◆ WHAT NEEDS TO BE DONE ◆
Would you please transcribe, exactly as written, the lines of the entries below starting at the one that holds "The account below" and ending at the one that holds "- Few engines", both included?

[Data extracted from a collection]
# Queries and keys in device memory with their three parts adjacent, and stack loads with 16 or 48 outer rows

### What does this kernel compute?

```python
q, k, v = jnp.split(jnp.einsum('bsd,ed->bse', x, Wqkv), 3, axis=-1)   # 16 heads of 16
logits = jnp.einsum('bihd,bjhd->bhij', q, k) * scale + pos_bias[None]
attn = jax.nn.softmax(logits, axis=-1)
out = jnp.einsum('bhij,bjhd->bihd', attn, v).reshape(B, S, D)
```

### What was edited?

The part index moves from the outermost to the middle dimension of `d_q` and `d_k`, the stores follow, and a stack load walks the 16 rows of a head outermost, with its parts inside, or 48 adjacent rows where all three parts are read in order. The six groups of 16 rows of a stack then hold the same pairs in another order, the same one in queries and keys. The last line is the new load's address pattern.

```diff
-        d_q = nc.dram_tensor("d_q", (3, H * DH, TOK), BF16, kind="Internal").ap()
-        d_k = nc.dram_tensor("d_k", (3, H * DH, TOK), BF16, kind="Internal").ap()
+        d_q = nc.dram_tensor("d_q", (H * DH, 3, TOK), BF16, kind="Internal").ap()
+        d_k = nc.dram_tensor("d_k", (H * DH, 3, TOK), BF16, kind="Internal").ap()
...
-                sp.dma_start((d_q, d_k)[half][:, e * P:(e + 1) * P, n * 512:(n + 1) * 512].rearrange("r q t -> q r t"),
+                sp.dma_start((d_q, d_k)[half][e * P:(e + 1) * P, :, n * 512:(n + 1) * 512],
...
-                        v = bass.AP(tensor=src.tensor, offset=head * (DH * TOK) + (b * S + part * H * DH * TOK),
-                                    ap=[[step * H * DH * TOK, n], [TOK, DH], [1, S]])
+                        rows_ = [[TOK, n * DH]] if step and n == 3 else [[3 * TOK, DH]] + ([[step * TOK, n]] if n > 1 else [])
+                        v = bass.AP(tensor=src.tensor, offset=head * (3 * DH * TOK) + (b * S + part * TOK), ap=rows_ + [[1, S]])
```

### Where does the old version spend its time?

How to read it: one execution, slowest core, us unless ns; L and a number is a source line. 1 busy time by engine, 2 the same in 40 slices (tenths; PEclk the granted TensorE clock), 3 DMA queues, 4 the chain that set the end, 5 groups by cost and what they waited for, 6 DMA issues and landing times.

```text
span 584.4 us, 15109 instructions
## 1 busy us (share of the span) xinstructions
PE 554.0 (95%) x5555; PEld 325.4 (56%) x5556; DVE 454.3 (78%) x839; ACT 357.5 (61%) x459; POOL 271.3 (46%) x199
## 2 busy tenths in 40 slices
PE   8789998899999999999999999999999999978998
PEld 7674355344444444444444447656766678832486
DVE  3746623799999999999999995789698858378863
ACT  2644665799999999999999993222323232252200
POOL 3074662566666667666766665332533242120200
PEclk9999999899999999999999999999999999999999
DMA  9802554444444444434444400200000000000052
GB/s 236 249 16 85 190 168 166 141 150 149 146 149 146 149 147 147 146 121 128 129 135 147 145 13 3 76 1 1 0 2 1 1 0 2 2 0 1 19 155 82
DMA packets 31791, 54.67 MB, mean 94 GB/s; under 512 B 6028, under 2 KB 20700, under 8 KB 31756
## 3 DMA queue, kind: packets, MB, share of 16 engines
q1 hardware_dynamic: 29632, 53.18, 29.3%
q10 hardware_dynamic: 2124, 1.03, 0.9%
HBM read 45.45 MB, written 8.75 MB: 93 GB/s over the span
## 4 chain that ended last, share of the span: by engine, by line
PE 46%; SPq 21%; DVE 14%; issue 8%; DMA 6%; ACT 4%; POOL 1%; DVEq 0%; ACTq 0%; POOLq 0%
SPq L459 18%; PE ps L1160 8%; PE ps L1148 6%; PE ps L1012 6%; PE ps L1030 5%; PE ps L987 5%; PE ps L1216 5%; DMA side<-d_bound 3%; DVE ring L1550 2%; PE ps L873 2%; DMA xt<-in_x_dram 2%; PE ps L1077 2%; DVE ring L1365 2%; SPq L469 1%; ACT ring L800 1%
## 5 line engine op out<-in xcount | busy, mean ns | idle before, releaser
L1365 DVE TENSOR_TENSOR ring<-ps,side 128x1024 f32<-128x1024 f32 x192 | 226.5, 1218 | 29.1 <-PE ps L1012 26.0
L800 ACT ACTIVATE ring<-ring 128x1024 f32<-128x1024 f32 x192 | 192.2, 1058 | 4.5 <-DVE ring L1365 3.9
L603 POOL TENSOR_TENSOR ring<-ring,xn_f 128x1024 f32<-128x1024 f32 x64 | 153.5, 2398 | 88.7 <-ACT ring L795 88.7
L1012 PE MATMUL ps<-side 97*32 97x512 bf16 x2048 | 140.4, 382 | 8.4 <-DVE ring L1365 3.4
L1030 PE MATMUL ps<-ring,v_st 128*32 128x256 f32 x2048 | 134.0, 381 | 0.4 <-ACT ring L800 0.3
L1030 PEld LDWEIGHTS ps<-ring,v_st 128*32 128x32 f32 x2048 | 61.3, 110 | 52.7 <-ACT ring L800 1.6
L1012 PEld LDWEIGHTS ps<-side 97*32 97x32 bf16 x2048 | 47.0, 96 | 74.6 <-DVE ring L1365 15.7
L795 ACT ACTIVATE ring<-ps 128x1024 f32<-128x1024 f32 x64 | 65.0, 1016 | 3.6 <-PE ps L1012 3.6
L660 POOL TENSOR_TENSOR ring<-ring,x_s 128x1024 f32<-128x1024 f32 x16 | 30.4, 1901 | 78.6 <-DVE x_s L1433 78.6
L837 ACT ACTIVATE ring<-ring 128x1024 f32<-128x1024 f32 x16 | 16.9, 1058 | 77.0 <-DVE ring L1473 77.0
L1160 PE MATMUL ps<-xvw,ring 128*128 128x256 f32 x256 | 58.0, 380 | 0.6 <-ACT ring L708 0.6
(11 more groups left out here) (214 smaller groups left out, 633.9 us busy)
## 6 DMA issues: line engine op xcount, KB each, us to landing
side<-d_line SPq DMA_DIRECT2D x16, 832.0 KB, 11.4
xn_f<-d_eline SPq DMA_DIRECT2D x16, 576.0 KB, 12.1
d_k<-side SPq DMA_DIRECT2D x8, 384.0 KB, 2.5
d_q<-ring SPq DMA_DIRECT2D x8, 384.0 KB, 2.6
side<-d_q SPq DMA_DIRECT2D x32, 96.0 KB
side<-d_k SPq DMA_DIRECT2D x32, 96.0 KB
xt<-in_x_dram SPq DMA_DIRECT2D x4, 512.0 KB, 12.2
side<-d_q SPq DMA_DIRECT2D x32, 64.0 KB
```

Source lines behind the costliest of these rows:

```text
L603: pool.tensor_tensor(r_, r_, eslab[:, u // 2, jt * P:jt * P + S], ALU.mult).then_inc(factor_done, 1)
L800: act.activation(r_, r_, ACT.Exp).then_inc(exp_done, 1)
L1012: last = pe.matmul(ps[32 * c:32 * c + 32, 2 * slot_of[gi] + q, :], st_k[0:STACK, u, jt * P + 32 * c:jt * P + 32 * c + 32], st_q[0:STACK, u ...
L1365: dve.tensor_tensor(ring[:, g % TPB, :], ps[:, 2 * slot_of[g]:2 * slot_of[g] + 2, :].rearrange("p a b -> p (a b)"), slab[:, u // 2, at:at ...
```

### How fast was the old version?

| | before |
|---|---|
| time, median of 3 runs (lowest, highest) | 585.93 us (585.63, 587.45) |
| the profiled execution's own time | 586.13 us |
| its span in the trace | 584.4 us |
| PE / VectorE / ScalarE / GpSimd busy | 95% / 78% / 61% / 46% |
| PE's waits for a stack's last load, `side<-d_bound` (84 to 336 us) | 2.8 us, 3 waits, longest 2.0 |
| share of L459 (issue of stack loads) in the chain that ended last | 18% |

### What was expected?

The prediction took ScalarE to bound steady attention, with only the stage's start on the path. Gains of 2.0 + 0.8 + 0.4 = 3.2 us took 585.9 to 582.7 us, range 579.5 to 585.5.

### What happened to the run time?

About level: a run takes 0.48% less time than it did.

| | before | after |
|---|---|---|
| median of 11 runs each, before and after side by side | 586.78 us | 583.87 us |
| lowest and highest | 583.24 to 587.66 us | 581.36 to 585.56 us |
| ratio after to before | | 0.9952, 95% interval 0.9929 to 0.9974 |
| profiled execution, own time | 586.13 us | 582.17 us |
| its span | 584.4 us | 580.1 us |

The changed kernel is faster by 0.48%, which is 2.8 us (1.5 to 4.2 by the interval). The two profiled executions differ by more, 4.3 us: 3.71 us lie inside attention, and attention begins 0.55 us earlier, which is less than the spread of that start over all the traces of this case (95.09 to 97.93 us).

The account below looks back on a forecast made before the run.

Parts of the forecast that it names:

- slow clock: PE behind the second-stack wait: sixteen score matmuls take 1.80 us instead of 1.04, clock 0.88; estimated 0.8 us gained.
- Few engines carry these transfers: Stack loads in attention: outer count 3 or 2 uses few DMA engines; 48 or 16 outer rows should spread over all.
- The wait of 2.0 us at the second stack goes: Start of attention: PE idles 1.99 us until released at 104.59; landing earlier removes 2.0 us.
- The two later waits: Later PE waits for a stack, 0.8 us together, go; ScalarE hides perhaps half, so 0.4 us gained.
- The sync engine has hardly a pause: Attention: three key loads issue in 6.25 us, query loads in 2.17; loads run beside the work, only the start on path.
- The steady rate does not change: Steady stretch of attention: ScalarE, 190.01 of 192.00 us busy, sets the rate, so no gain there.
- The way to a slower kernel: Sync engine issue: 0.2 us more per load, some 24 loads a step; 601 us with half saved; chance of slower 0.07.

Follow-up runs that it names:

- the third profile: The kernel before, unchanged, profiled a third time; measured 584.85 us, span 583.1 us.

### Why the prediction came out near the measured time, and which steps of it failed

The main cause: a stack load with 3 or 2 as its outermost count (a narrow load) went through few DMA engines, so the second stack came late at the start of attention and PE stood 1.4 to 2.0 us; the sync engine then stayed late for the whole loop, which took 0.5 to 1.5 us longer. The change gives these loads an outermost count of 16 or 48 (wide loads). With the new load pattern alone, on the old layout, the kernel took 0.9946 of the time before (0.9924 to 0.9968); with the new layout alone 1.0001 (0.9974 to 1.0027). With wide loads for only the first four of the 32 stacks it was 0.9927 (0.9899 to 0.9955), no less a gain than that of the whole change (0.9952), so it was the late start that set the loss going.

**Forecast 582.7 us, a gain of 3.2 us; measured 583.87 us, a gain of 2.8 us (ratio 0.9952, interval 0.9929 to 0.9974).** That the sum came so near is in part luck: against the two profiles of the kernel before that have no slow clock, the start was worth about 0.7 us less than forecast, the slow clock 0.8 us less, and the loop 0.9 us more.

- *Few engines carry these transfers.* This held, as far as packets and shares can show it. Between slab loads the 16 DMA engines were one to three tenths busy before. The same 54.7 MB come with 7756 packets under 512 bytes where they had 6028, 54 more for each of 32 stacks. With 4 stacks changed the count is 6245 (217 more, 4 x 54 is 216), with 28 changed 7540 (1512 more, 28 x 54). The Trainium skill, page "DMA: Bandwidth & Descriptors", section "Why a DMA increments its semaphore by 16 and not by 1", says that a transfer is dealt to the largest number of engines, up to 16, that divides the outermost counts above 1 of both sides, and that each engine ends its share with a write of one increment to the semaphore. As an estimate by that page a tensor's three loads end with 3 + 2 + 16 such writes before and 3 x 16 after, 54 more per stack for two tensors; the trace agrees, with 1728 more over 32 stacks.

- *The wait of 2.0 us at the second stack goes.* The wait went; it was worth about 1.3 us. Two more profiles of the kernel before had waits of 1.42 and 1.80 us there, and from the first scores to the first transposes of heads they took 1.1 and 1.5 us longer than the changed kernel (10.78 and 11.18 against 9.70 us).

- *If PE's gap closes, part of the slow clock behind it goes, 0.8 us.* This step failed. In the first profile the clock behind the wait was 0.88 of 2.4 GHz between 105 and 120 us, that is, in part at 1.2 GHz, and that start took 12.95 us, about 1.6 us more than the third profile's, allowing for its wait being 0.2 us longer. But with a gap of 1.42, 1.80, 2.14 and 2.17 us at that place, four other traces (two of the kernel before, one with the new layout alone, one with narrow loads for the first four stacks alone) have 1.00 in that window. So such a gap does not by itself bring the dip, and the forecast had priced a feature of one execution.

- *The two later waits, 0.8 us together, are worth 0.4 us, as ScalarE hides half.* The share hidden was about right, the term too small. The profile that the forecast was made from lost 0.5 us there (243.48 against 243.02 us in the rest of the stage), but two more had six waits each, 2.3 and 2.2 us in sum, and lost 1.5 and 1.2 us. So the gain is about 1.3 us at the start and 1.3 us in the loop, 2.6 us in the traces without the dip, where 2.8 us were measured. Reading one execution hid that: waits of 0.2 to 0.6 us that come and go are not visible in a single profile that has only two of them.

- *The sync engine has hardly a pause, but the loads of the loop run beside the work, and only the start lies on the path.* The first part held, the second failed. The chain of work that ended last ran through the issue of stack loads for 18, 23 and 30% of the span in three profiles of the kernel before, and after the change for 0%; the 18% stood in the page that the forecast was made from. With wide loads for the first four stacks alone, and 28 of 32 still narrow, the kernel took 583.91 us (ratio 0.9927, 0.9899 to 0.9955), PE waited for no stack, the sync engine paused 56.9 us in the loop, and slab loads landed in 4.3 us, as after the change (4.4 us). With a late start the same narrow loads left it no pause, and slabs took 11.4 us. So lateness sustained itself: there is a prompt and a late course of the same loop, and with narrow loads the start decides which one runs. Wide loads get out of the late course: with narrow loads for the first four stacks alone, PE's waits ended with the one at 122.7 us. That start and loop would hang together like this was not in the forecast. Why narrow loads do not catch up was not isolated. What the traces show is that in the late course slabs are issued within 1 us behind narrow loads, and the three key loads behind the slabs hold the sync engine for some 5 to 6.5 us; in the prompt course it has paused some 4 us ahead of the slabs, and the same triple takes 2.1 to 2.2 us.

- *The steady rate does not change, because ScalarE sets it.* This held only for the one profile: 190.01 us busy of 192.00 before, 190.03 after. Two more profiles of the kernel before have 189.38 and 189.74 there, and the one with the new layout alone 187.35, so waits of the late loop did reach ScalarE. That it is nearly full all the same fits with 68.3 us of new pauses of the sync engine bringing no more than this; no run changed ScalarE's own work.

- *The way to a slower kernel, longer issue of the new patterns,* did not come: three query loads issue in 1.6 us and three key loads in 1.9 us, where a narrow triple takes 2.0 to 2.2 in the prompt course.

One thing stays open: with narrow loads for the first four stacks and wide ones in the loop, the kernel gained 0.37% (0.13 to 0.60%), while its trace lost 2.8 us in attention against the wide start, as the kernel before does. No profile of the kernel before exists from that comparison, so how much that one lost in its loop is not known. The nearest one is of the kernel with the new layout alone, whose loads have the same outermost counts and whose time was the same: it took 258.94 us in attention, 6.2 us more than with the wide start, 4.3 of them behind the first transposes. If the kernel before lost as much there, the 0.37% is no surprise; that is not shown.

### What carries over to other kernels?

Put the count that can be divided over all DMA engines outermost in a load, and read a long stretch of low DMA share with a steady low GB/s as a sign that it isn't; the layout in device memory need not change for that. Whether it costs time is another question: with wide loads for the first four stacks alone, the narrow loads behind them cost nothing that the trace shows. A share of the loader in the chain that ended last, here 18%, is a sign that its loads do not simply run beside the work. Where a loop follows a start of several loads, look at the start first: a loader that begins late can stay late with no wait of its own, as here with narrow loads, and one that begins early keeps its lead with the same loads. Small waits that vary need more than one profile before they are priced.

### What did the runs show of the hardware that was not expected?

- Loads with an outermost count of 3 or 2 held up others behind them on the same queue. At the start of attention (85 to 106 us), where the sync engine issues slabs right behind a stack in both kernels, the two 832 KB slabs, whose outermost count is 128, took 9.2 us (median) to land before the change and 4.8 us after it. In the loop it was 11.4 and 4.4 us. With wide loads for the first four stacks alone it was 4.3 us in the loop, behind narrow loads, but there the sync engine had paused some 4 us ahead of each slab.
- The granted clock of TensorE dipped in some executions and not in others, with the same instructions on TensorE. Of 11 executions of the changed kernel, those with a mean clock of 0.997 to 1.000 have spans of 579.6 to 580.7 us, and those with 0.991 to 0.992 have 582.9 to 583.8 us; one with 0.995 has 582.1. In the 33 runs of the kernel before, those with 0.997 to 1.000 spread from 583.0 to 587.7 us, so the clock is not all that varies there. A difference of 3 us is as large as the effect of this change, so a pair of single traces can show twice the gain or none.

◆ RESULT ◆
The account below looks back on a forecast made before the run.

Parts of the forecast that it names:

- slow clock: PE behind the second-stack wait: sixteen score matmuls take 1.80 us instead of 1.04, clock 0.88; estimated 0.8 us gained.
- Few engines carry these transfers: Stack loads in attention: outer count 3 or 2 uses few DMA engines; 48 or 16 outer rows should spread over all.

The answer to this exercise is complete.